Gold recorded its highest close at RM681.35 per gram on Jan 29. Silver recorded its highest close at RM14.693 per gram on Jan 28, with the following day essentially flat at RM14.666.

This synchronisation strongly indicates a macro-driven move tied to rates and the US dollar rather than to supply-specific developments.

Within the same period, the most significant single-day percentage increases further highlight silver’s greater convexity.

Gold’s largest one-day gain occurred on Jan 28, rising 3.37 percent from RM658.22 to RM680.42 per gram.

Silver’s largest one-day gain occurred earlier, on Dec 26, when it jumped 10.22 percent from RM9.3627 to RM10.320 per gram.

The disparity reflects silver’s thinner liquidity, heavier speculative participation, and stronger industrial beta during risk-seeking phases.

Leverage flush or trend break?

The most recent surge culminated in the late-January highs on Jan 28 and 29, followed by a sharp reversal on Jan 30 and further weakness into Feb 2, the next listed trading day in the 90-day tables.

For gold, the lowest close within this three-trading-day post-surge window was RM590.48 per gram on Feb 2.

For silver, the lowest close in the same window was RM10.042 per gram on Feb 2, following an initial collapse to RM10.735 on Jan 30.

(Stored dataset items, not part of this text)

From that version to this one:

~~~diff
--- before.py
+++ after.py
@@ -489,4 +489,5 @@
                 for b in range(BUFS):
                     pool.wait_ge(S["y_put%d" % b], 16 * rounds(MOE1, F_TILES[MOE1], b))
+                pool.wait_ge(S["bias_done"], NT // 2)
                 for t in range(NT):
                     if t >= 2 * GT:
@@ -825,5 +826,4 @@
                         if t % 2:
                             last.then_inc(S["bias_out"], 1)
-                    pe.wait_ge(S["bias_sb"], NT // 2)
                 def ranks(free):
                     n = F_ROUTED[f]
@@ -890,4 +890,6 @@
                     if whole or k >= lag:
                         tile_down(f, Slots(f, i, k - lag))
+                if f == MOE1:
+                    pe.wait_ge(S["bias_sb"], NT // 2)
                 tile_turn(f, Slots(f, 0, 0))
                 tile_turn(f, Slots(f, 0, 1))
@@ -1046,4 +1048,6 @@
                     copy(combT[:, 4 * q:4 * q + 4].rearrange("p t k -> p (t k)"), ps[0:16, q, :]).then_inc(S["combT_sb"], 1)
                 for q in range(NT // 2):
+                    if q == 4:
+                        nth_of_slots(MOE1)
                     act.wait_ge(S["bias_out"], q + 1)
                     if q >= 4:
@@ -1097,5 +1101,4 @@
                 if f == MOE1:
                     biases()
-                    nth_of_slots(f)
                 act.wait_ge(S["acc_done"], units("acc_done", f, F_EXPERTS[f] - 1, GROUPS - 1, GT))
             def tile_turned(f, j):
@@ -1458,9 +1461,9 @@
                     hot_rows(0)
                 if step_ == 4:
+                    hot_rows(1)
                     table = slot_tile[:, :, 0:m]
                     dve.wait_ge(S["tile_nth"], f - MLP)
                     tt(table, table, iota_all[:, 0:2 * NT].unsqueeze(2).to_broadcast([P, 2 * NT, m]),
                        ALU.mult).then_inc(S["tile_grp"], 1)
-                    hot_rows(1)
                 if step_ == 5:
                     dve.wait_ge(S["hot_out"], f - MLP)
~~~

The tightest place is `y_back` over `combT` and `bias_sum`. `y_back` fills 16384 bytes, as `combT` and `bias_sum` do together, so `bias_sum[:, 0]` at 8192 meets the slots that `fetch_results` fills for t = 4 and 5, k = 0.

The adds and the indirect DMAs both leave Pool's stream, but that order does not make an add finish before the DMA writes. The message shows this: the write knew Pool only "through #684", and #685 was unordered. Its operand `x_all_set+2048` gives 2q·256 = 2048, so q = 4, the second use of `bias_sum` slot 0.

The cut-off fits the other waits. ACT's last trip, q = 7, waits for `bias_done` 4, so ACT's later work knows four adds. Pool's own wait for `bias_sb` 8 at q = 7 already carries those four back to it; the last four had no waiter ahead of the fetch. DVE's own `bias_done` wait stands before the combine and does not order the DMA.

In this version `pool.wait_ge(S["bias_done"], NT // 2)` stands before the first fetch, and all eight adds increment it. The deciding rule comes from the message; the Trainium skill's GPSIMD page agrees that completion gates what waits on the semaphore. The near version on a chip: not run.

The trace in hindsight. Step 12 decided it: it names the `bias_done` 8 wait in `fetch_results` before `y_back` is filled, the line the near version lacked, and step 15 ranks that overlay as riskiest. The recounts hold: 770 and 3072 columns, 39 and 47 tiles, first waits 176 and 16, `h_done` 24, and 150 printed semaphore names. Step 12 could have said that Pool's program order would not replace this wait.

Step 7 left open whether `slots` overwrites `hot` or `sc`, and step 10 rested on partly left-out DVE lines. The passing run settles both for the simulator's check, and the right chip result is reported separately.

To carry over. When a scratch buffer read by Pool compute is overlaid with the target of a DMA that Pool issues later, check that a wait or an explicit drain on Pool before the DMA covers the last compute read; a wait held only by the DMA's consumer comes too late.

This three-day stress test matters because it distinguishes between a simple leverage flush and a more durable trend break. In this case, prices stabilised after the liquidation, but at levels far below their peaks, consistent with classic discount-rate repricing.

From a market-sentiment perspective, gold’s move was driven far more by global macro positioning than by jewellery demand. A rates-aligned rally carried prices toward RM681 per gram before reversing sharply.

The drivers were collective rather than singular, involving macro traders, systematic strategies, and hedgers responding to changes in US rate expectations and dollar strength.

When expectations shift toward easier policy or lower real yields, gold benefits mechanically as its opportunity cost falls. When those expectations reverse, the unwind is equally mechanical.

The repositioning saw profit-taking near the highs, de-risking as momentum broke, and a shift from buying dips to selling rallies. The rebound toward RM613 per gram suggests cautious dip-buying rather than a restored structural bid.

Silver echoed the same pattern with greater force. Its dual role as a monetary metal and industrial input makes it a leveraged proxy for macro risk sentiment.

When financial conditions tighten and the dollar strengthens, silver typically falls harder than gold due to more crowded positioning and thinner liquidity. The collapse from RM14.666 on Jan 29 to RM10.735 on Jan 30 was characteristic of forced deleveraging, followed by stabilisation as the market searched for a new clearing price.

Fragile but on the mend

In the short term, sentiment for both metals remains fragile but is showing signs of repair. The bounce from the Feb 2 lows reflects bargain-hunting, not a confirmed trend reversal.

If US rate expectations remain volatile and headline-driven, gold and silver are likely to trade as volatility instruments, with silver remaining the more reactive.

Over the medium term, however, structural support remains credible amid persistent growth uncertainty, inflation risk, and ongoing questions around policy credibility.

Gold continues to serve as a stabilising hedge, while silver offers higher upside potential alongside higher drawdown risk.

For RM-based investors, the distinction remains clear: gold stabilises portfolios, silver accelerates them, and position sizing matters more than narratives. - Mkini


AZAM MOHD is an independent political and economic analyst.

The views expressed here are those of the author/contributor and do not necessarily represent the views of MMKtT.